Ciò che manca alla sostenibilità pratica ma poco formalizzata del vitivinicolo è una visione integrata, che non si fermi all’ottenimento delle certificazioni, ma che le includa in una prospettiva più ampia basata su pianificazione, rendicontazione e comunicazione. Perché le etichette di sostenibilità riescano a parlare con efficacia al pubblico, infatti, devono innestarsi in un percorso strategico che fissi degli obiettivi di lungo termine e una road-map da seguire per consentire all’azienda di dimostrare con continuità l’impegno profuso in ambito ESG, permettendo così ai consumatori di (ri)conoscere il valore della sostenibilità.
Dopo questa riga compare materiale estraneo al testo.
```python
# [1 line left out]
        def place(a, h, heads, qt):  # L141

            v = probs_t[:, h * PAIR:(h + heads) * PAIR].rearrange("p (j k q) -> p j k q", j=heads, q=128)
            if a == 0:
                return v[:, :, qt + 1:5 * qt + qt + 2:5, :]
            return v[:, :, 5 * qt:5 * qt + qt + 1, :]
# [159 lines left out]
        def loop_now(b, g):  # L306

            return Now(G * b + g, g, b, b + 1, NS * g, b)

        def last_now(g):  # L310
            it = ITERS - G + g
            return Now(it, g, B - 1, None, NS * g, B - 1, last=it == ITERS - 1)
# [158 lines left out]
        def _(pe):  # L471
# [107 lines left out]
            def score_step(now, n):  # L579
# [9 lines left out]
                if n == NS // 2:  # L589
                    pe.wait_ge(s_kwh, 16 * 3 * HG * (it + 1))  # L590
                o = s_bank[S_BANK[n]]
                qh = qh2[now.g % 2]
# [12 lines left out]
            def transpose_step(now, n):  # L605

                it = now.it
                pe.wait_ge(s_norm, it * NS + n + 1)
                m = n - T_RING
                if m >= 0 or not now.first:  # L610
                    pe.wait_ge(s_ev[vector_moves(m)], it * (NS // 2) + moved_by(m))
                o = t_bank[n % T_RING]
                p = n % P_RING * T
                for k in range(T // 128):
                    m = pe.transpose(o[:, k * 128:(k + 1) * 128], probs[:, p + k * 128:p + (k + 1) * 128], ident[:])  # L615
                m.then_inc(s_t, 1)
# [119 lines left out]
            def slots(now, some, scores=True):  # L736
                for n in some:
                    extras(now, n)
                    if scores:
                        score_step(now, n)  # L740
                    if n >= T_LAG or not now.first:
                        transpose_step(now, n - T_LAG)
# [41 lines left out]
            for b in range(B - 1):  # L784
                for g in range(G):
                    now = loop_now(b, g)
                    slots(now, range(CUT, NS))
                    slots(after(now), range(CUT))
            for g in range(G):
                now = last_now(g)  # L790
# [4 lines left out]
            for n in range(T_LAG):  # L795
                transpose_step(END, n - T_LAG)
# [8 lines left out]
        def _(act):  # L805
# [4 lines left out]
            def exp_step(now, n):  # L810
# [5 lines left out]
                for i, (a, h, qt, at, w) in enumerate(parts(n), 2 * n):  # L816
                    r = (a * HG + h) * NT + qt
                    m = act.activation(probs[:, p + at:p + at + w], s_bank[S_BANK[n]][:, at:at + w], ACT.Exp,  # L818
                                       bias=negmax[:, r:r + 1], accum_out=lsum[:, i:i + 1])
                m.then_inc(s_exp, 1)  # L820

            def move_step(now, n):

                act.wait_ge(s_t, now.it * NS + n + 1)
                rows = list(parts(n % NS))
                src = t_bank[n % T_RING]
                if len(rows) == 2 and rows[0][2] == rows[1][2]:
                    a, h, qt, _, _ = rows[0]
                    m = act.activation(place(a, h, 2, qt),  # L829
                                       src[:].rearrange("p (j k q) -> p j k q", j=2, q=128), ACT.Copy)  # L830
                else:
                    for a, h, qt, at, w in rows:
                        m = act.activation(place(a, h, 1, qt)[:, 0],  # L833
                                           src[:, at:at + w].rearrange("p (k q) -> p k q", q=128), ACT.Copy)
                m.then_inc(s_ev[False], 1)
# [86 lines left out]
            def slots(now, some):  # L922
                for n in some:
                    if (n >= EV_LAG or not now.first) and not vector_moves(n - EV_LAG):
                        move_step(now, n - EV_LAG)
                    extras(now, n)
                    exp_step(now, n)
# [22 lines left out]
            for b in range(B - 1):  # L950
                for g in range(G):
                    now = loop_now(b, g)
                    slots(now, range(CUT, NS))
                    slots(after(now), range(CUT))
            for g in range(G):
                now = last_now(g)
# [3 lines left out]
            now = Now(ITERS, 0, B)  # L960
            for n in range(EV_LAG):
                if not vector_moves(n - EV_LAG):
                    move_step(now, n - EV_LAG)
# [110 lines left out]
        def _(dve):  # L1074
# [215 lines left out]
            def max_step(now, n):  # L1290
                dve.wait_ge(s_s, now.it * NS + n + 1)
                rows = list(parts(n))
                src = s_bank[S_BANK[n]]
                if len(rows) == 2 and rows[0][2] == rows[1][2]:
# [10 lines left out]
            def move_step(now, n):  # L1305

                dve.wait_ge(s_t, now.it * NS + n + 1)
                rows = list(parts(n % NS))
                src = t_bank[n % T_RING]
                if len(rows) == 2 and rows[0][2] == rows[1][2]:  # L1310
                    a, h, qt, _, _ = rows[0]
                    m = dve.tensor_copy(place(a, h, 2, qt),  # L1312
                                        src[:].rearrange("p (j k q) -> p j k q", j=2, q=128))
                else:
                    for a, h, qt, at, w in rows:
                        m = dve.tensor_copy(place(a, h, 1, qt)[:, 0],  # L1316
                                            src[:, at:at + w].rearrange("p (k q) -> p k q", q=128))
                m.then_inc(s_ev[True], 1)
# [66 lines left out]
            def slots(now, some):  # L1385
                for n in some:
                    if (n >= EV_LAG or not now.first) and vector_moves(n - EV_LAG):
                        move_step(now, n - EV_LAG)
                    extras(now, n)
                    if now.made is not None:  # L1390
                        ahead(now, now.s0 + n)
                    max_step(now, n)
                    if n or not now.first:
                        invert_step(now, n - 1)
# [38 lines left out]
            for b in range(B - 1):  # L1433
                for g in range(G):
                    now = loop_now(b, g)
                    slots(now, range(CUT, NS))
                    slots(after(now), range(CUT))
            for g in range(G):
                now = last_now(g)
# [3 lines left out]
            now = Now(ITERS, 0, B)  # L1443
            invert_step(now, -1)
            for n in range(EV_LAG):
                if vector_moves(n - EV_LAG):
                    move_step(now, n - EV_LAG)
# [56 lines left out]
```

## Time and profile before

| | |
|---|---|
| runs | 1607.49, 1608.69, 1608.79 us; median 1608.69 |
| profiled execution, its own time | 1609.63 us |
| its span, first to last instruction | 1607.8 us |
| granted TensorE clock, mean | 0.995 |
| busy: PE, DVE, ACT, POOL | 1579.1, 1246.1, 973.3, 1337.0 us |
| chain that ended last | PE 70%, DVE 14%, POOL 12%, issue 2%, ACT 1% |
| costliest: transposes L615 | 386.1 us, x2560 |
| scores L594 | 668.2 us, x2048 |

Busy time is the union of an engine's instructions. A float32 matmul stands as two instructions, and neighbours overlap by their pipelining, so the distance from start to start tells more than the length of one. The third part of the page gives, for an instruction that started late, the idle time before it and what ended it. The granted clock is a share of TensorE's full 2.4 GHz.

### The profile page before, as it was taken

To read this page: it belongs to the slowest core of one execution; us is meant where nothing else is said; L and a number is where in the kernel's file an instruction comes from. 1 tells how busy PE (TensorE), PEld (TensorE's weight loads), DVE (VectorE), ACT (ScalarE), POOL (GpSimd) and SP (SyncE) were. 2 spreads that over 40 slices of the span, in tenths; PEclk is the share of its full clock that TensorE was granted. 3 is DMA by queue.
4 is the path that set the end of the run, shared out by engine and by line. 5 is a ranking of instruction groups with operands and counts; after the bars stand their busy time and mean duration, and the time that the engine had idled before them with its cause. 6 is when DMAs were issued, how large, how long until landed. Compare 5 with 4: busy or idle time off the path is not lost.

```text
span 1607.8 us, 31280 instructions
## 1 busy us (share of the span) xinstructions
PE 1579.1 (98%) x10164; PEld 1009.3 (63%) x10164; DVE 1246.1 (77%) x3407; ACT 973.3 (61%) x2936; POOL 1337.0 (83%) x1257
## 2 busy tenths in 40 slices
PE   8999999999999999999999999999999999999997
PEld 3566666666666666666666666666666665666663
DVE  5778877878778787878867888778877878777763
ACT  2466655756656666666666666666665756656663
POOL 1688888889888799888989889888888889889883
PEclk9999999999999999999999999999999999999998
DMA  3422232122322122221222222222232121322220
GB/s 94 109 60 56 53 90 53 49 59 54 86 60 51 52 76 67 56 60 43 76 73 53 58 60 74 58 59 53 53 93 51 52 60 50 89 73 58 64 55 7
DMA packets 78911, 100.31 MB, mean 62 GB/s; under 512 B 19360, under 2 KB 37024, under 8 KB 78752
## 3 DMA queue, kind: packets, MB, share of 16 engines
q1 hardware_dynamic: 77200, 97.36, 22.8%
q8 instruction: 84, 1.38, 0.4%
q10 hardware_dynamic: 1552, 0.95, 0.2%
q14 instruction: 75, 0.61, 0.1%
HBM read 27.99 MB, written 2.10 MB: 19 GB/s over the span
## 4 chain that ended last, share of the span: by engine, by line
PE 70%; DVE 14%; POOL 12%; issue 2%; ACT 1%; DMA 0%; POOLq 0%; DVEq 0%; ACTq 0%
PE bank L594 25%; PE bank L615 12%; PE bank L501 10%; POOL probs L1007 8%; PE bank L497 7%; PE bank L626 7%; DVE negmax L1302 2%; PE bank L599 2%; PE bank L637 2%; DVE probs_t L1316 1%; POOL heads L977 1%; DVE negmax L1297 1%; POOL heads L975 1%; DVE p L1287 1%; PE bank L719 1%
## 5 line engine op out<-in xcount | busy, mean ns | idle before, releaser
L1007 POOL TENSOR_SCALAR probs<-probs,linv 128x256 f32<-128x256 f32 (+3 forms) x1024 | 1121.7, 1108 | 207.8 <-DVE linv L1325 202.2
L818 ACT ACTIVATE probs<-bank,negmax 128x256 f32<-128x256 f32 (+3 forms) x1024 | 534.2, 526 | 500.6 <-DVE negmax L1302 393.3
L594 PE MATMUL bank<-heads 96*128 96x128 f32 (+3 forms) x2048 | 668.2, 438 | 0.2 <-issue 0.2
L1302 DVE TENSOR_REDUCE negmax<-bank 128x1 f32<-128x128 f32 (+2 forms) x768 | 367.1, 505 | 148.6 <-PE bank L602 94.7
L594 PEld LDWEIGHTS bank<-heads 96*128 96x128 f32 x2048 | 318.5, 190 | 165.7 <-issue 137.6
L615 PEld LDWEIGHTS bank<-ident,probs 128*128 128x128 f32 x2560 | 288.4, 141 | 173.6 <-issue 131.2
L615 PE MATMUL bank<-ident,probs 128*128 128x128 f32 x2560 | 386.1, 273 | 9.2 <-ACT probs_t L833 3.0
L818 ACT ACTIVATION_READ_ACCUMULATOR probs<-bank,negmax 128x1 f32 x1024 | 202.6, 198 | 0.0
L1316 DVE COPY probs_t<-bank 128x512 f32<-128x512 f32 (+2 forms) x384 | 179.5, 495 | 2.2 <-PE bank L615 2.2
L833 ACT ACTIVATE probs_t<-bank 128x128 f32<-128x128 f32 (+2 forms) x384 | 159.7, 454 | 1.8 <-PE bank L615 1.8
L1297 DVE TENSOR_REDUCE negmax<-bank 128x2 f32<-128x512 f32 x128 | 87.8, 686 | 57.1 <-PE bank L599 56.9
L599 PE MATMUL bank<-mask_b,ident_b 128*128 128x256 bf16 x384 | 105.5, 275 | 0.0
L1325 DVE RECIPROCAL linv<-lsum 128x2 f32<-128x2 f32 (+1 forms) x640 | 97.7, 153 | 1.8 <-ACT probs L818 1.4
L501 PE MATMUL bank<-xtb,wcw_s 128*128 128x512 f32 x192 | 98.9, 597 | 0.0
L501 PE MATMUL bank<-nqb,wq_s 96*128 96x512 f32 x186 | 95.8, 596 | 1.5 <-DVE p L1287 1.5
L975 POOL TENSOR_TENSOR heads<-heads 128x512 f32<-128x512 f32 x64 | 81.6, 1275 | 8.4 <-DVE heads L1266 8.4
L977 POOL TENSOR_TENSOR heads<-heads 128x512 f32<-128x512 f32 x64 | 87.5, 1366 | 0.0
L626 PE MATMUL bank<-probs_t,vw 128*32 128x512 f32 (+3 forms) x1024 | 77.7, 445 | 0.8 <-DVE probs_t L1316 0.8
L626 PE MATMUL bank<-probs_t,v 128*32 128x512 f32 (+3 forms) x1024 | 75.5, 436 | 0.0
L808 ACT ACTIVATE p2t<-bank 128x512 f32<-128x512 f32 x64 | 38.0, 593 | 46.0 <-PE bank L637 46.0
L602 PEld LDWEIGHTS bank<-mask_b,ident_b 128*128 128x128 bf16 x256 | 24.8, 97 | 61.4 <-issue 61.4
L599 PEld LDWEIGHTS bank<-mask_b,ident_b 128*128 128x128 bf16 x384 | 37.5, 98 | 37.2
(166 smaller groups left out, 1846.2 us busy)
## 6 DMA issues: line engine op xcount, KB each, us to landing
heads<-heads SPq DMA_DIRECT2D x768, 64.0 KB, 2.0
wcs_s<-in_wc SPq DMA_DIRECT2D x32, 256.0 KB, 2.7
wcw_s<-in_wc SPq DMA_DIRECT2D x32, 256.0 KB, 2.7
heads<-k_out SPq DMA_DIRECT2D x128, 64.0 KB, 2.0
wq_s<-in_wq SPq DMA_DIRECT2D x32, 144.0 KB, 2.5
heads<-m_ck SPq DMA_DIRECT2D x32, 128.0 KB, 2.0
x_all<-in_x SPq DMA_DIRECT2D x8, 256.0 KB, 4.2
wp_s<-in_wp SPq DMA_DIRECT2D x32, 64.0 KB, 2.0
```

RENDICONTAZIONE DI SOSTENIBILITÀ: UN APPROCCIO ANCORA ACERBO

La pubblicazione di un report di sostenibilità è una pratica piuttosto nuova per le aziende vitivinicole: l’81% del campione, infatti, si è avvicinata alla redazione del documento per la prima volta tra il 2019 e 2020. Inoltre, solamente otto delle 18 aziende che pubblicano un report di sostenibilità hanno realizzato anche un’analisi di materialità, utile a identificare i temi di sostenibilità più rilevanti sia per l’azienda che per gli stakeholder e a definire quindi obiettivi e azioni da portare avanti in futuro.

Questo aspetto, insieme allo scarso impiego degli Standard GRI (utilizzati solo dal 38% delle imprese che rendicontano) e all’assenza di una revisione dei report da parte di terzi, sottolineano un approccio alla rendicontazione ancora acerbo.